In January 2020, the designated category of the tartan was officially changed and registered and adopted by the Chief through the auspices of the Scottish Register of Tartans as the official Clan/Family tartan of Carruthers.

The Carruthers red tartan is currently woven by the House of Edgar in Perth, Scotland and is the official tartan of Clan Carruthers. The tartan is available via the House of Edgar to all Kiltmakers worldwide.

==Clan Carruthers Society-(International)==
In January 2017, Clan Carruthers Society (International) was founded on a Royal Charter to Holmains dated 1755. It is officially recognised by the Chief of Carruthers as the official home of our family and the only society authorised to represent the worldwide Carruthers family and clan.

It is non-commercial, apolitical and non-partisan and is open to any member of the international Carruthers family and derivatives of that name. The Society is based in the United Kingdom, but is represented by an international Executive Council.

The Society, headquartered in Scotland, has representatives in Australia (CCS-Australia and Oceania), Africa (CCS-Africa) Canada (CCS-Canada) not for profit organisation, UK (CCS-UK), Europe (CCS-Europe, Africa (CCS-Africa) and the United States of America (CCS-USA), the latter being a registered 501(c)3 organisation.

It can be found at:

===Clan Society Badge===

The Clan Society's badge is the Seraphim Volant Proper, being the crest of the chief, encircled by a belt and buckle on which is inscribed his motto: Promptus et Fidelis. The Seraphim, as is the case in heraldic and religious depictions, has a face. The wearing of a Chief's crest as a badge shows a declaration of fealty and support for the Chief of Carruthers.

===Society Function===

The Society is non-commercial, apolitical and non-partisan and is open to any member of the international Carruthers family and derivatives of that name. The society, based in the United Kingdom is represented by an international Executive Council.

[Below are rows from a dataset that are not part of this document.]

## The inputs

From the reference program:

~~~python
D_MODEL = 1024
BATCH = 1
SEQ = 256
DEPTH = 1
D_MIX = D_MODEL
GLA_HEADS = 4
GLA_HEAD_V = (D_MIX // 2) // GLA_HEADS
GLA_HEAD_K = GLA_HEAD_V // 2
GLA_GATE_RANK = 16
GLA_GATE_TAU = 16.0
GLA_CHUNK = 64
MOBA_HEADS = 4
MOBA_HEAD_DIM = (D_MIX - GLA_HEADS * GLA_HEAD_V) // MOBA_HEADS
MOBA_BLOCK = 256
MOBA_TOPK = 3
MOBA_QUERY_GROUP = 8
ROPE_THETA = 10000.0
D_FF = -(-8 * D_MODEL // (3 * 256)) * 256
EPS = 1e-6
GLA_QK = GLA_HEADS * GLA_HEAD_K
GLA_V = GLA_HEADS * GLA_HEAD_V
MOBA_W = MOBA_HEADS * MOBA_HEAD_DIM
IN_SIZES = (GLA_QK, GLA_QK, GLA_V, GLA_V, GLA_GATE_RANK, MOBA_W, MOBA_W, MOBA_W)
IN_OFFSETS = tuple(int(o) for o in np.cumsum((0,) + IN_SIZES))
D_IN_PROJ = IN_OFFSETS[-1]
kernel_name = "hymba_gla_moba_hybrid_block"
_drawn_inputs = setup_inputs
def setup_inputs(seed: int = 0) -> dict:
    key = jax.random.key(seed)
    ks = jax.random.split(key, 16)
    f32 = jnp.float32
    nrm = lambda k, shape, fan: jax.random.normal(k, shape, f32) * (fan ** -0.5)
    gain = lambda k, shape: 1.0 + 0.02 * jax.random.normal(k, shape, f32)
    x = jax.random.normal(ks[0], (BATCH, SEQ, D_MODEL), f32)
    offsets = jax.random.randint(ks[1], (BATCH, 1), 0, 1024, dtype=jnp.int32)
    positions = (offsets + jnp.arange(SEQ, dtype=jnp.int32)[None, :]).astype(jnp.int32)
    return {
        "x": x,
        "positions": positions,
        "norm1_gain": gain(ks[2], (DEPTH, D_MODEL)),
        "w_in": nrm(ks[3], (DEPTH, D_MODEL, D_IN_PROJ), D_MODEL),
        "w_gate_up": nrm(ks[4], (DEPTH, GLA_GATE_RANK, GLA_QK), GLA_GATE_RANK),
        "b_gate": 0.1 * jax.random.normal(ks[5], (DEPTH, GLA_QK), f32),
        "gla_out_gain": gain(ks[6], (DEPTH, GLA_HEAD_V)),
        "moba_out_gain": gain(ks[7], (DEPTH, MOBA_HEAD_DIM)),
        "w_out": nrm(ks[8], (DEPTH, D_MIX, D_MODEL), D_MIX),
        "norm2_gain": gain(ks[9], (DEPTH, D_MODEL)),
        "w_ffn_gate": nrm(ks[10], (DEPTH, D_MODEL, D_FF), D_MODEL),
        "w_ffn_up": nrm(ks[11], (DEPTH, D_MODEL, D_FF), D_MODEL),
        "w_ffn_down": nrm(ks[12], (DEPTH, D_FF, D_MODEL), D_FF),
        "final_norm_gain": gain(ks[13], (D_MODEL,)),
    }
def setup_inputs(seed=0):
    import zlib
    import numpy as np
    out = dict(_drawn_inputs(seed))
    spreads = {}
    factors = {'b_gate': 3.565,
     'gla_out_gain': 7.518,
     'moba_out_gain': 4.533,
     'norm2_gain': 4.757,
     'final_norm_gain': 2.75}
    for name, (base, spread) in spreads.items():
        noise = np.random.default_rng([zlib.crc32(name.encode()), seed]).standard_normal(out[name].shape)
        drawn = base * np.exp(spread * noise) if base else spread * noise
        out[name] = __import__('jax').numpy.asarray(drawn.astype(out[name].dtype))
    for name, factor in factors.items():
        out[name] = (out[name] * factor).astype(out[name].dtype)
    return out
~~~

After more than 12 years, the Society were successful in their efforts to have Carruthers accepted as an official clan in their own right. This was achieved by supporting a petitioner to the Lyon Court in Edinburgh and led to the confirmation of a Dr Simon Peter Carruthers of Holmains, Chief of the Name and Arms of Carruthers, on 19 Aug 2019. He was inaugurated 22nd Chief of Carruthers on the ancestral lands on 24 August 2024 in Annan, Dumfriesshire, Scotland.